Did you see my mention of the DB vs BG timer config problem? As we  
have to put a different config there than nexus, maybe there are some  
minor differences in the SoC. Maybe that could be related to the  
problem at hand.

With regard to that we had some discussion on QSD8250 vs QSD8250B .  
Maybe somebody can shed some light on this. Is there actually any  
difference in B vs non-B ? Is there an A ? Or is this something like  
MSM7200A vs msm7201A ?

Quoting Daniel Walker <dwalker@codeaurora.org>:

> btw, we have added very very basic QSD8x50 support into 2.6.35-rc1 .. So
> your welcome to port Leo support (or nexus one for that matter) onto the
> mainline kernel and I can push that into 2.6.36 .. It would have to be
> fairly basic support tho just booting with initrd and a uart.
>
> Daniel

I have been watching the QSD mainlining with excitement. If we ever  
get the problem solved, it would be very nice to add Leo in mainline.  
In that case I would be ready to maintain it and run frequent test  
builds etc.

Lukas

RE: QSD8250 illegal instruction

[Daniel Walker]

On Thu, 2010-06-10 at 20:33 +0100, Lukas-David Gorris wrote:
> Quoting Daniel Walker <dwalker@codeaurora.org>:
> 
> >
> > What kind of kernel did you use? You say you wanted to "avoid sdcard
> > driver interaction" , but was the sdcard actually compiled out?
> >
> > Daniel
> >
> 
> In reply to this and to your general proposition to narrow down the  
> problem I would like to mention that something like that was tried.  
> Markinus who wrote many of the patches in the mentioned htc-msm-2.6.32  
> branch made an approach to narrow down the problem by disabling  
> everything possible in the kernel configuration and manually removing  
> things from init, also SD. He still got the segfaults with a very very  
> basic kernel Image.

Ok .

> Did you see my mention of the DB vs BG timer config problem? As we  
> have to put a different config there than nexus, maybe there are some  
> minor differences in the SoC. Maybe that could be related to the  
> problem at hand.

I did see that.

> With regard to that we had some discussion on QSD8250 vs QSD8250B .  
> Maybe somebody can shed some light on this. Is there actually any  
> difference in B vs non-B ? Is there an A ? Or is this something like  
> MSM7200A vs msm7201A ?

I don't know of a QSD8250B SoC .. If there is one, I have no idea what
would be different.

It might be that the baseband processor is running different code
between the Nexus One and the Leo (i.e. different modem images), and
that code is programming the SoC differently between the two. Or it
could be a bootloader thing, does the Leo have fastboot ?

Daniel

RE: QSD8250 illegal instruction

[Lukas-David Gorris]

Quoting Daniel Walker <dwalker@codeaurora.org>:

> I don't know of a QSD8250B SoC .. If there is one, I have no idea what
> would be different.

Ok fine. So SoC revision seems like nothing to worry about.
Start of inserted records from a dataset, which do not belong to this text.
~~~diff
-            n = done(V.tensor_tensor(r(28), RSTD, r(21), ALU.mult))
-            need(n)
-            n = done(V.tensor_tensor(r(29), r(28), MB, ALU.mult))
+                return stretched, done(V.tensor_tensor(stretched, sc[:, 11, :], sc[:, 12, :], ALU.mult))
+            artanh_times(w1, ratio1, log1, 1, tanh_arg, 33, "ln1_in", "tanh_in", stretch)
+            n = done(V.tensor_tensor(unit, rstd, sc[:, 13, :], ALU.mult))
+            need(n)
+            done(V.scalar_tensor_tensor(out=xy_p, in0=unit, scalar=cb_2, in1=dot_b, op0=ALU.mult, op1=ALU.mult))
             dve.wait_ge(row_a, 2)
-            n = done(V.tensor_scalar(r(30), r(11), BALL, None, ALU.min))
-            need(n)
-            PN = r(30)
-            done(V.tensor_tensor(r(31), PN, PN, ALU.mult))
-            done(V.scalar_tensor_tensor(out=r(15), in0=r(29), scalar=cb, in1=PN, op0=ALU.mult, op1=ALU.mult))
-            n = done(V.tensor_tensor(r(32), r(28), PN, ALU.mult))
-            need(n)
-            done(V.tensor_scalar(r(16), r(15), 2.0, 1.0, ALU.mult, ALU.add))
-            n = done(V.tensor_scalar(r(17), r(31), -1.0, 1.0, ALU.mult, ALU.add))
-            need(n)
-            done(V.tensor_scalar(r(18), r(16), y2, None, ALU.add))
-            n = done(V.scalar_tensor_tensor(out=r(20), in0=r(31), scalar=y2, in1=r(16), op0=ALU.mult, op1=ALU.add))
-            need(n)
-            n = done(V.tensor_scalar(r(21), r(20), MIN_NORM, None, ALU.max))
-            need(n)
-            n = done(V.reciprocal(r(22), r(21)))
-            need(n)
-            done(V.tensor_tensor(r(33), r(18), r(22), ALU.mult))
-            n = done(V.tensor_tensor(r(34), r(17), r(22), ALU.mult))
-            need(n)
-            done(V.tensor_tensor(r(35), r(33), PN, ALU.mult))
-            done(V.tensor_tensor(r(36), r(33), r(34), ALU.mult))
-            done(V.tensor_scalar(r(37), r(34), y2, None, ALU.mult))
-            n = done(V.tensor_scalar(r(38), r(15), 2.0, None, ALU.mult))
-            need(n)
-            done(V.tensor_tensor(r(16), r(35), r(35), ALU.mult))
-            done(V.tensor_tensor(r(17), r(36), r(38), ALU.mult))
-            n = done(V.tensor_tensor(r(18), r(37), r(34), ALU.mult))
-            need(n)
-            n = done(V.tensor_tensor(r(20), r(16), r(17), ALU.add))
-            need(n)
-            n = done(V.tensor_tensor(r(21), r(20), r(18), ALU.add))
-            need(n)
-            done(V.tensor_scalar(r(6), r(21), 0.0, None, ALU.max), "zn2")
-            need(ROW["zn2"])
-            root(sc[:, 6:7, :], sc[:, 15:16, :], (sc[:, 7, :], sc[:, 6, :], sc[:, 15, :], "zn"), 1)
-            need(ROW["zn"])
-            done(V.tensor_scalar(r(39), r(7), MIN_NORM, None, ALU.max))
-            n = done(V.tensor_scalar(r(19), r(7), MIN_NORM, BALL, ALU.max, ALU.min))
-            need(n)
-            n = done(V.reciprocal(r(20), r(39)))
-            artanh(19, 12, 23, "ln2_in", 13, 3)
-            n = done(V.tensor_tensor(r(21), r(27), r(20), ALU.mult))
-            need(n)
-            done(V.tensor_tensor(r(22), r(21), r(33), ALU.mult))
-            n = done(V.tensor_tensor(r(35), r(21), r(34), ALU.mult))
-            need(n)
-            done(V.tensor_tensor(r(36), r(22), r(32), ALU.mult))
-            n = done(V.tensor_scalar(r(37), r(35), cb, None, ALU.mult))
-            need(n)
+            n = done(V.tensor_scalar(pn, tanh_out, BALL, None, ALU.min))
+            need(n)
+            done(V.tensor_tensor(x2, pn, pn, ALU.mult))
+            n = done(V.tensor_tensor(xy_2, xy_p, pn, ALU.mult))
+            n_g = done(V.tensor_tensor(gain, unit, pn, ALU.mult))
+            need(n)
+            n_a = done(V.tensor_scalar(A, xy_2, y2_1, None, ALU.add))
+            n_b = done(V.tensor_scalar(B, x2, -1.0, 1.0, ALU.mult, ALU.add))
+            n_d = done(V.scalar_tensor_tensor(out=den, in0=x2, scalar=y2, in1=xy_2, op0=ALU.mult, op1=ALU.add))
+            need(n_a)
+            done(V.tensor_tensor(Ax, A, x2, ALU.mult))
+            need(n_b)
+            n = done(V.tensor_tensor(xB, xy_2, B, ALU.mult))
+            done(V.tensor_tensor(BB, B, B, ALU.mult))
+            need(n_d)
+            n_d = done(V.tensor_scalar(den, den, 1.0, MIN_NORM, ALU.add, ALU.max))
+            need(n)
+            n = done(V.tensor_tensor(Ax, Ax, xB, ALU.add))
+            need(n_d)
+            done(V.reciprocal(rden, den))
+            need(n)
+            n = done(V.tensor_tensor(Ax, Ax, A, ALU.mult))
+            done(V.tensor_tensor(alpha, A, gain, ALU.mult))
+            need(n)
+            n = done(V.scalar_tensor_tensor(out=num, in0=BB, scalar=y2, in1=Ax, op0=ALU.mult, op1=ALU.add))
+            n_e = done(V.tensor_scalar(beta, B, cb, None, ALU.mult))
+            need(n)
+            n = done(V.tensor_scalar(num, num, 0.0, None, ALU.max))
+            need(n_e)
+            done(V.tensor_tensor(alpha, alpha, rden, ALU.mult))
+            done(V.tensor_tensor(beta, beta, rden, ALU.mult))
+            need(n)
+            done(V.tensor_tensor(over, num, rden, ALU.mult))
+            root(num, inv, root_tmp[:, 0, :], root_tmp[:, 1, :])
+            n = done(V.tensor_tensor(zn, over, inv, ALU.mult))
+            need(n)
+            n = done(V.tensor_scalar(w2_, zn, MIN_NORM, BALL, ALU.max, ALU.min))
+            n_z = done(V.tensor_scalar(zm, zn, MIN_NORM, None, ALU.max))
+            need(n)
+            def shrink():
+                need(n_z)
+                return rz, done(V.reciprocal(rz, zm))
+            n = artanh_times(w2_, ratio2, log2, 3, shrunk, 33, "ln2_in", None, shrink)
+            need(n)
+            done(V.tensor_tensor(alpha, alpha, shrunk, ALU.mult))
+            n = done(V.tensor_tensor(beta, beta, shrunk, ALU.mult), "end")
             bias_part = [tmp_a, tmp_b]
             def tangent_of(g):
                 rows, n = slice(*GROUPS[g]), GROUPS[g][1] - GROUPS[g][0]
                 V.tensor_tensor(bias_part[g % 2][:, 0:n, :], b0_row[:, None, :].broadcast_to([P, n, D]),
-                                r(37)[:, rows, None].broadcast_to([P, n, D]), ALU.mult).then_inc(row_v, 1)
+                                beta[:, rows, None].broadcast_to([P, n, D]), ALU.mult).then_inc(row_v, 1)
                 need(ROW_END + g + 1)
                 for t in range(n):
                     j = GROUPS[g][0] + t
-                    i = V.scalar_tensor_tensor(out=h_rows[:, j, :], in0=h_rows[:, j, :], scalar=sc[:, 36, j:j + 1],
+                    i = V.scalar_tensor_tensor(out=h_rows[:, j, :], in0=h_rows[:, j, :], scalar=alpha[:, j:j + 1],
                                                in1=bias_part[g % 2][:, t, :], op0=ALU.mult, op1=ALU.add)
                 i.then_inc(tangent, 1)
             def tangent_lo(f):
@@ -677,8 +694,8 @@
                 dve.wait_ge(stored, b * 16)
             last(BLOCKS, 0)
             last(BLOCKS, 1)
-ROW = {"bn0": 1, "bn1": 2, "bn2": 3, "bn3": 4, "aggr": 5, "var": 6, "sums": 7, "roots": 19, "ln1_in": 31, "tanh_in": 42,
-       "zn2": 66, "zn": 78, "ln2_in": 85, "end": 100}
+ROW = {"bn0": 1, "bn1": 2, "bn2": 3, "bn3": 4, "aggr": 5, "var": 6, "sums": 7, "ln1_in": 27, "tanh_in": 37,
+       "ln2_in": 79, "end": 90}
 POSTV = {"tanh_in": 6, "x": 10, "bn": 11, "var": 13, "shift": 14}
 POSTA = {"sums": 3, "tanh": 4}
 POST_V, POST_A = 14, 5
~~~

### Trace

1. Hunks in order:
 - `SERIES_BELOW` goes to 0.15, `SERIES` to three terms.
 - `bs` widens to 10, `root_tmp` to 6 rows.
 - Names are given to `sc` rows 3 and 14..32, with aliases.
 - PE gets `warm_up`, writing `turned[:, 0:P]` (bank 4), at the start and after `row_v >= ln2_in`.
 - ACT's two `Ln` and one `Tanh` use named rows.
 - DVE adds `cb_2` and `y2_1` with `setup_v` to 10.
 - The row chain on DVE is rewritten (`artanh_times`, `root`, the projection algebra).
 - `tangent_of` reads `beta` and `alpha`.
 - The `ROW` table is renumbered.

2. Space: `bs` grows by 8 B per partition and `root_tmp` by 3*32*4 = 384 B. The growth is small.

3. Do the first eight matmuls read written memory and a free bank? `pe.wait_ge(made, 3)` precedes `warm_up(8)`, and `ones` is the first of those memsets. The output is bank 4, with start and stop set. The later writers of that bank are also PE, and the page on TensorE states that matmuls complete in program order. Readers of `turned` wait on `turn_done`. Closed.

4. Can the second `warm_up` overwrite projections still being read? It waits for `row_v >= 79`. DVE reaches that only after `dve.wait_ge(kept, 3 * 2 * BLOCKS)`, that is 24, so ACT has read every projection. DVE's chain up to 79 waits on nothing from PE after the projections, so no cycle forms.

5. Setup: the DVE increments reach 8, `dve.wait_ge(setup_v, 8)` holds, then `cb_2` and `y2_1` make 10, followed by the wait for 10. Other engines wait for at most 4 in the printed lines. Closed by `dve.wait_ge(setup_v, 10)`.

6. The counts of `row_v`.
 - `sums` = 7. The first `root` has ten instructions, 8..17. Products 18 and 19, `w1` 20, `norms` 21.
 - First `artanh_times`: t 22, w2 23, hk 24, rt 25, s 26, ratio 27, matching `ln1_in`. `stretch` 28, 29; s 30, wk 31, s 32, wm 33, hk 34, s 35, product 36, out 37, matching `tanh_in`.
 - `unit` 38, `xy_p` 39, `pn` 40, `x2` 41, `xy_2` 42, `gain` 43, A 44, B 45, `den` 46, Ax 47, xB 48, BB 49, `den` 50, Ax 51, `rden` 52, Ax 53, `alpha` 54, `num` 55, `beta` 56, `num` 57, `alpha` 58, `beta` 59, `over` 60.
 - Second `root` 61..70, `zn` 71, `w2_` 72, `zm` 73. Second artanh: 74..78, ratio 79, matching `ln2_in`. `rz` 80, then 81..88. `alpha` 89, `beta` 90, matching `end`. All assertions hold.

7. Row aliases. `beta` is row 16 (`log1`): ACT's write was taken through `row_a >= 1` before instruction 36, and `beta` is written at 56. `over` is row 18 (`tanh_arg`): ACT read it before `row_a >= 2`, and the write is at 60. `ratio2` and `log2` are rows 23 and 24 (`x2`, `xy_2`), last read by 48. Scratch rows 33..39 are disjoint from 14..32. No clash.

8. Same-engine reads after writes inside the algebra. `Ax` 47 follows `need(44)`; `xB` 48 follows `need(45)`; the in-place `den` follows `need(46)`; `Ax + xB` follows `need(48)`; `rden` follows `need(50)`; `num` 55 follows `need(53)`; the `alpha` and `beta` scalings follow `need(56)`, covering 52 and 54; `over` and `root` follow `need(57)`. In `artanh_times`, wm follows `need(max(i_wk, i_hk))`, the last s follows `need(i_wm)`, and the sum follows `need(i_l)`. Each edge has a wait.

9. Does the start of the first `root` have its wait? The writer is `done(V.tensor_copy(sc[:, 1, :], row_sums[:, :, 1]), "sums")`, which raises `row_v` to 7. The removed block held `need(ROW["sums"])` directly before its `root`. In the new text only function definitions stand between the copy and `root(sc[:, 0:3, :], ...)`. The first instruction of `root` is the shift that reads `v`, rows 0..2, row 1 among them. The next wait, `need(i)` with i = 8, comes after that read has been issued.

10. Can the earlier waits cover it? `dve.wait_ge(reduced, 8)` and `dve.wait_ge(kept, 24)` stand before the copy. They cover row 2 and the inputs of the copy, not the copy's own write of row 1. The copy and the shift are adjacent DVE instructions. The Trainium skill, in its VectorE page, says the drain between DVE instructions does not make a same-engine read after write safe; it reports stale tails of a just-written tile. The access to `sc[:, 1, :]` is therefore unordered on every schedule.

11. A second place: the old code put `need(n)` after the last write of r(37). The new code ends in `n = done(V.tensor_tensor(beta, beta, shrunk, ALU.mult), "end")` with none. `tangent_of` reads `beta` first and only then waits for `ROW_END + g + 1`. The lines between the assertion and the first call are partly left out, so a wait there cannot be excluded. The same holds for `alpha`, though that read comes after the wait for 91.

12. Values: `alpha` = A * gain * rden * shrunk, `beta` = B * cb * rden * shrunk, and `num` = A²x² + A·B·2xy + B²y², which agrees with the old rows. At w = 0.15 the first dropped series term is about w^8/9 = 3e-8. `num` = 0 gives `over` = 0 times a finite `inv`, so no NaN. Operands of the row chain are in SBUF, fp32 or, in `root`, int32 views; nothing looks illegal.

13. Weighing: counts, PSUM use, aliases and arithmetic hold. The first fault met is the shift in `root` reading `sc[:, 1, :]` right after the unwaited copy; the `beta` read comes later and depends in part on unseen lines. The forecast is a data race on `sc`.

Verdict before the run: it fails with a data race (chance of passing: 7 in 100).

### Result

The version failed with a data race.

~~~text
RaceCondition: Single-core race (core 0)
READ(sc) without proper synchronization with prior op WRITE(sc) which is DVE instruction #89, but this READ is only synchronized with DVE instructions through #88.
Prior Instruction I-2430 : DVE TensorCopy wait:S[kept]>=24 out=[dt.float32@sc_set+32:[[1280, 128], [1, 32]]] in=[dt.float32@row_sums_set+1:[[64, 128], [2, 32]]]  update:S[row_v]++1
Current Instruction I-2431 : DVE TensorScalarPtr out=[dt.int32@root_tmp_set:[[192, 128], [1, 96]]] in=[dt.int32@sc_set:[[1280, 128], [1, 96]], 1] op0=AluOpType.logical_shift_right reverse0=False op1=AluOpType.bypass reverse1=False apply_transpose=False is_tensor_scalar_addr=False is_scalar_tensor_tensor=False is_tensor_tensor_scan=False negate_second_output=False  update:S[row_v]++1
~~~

> It might be that the baseband processor is running different code
> between the Nexus One and the Leo (i.e. different modem images), and
> that code is programming the SoC differently between the two.

Yes, we do have a different modem image. The Leo AMSS version is for  
WinCE. The device comes with windows mobile 6.5 installed.
Can you think of anything specifically regarding different SoC  
programming between different AMSS version? Some magic proc_comm to  
send?

> Or it could be a bootloader thing, does the Leo have fastboot ?

We are using http://htc-linux.org/wiki/index.php?title=HaRET to boot  
linux on Leo. So at boot time, all the hardware is initialized already  
by WinCE.

Lukas

RE: QSD8250 illegal instruction

[Daniel Walker]

On Thu, 2010-06-10 at 22:52 +0100, Lukas-David Gorris wrote:
> Quoting Daniel Walker <dwalker@codeaurora.org>:
> 
> > I don't know of a QSD8250B SoC .. If there is one, I have no idea what
> > would be different.
> 
> Ok fine. So SoC revision seems like nothing to worry about.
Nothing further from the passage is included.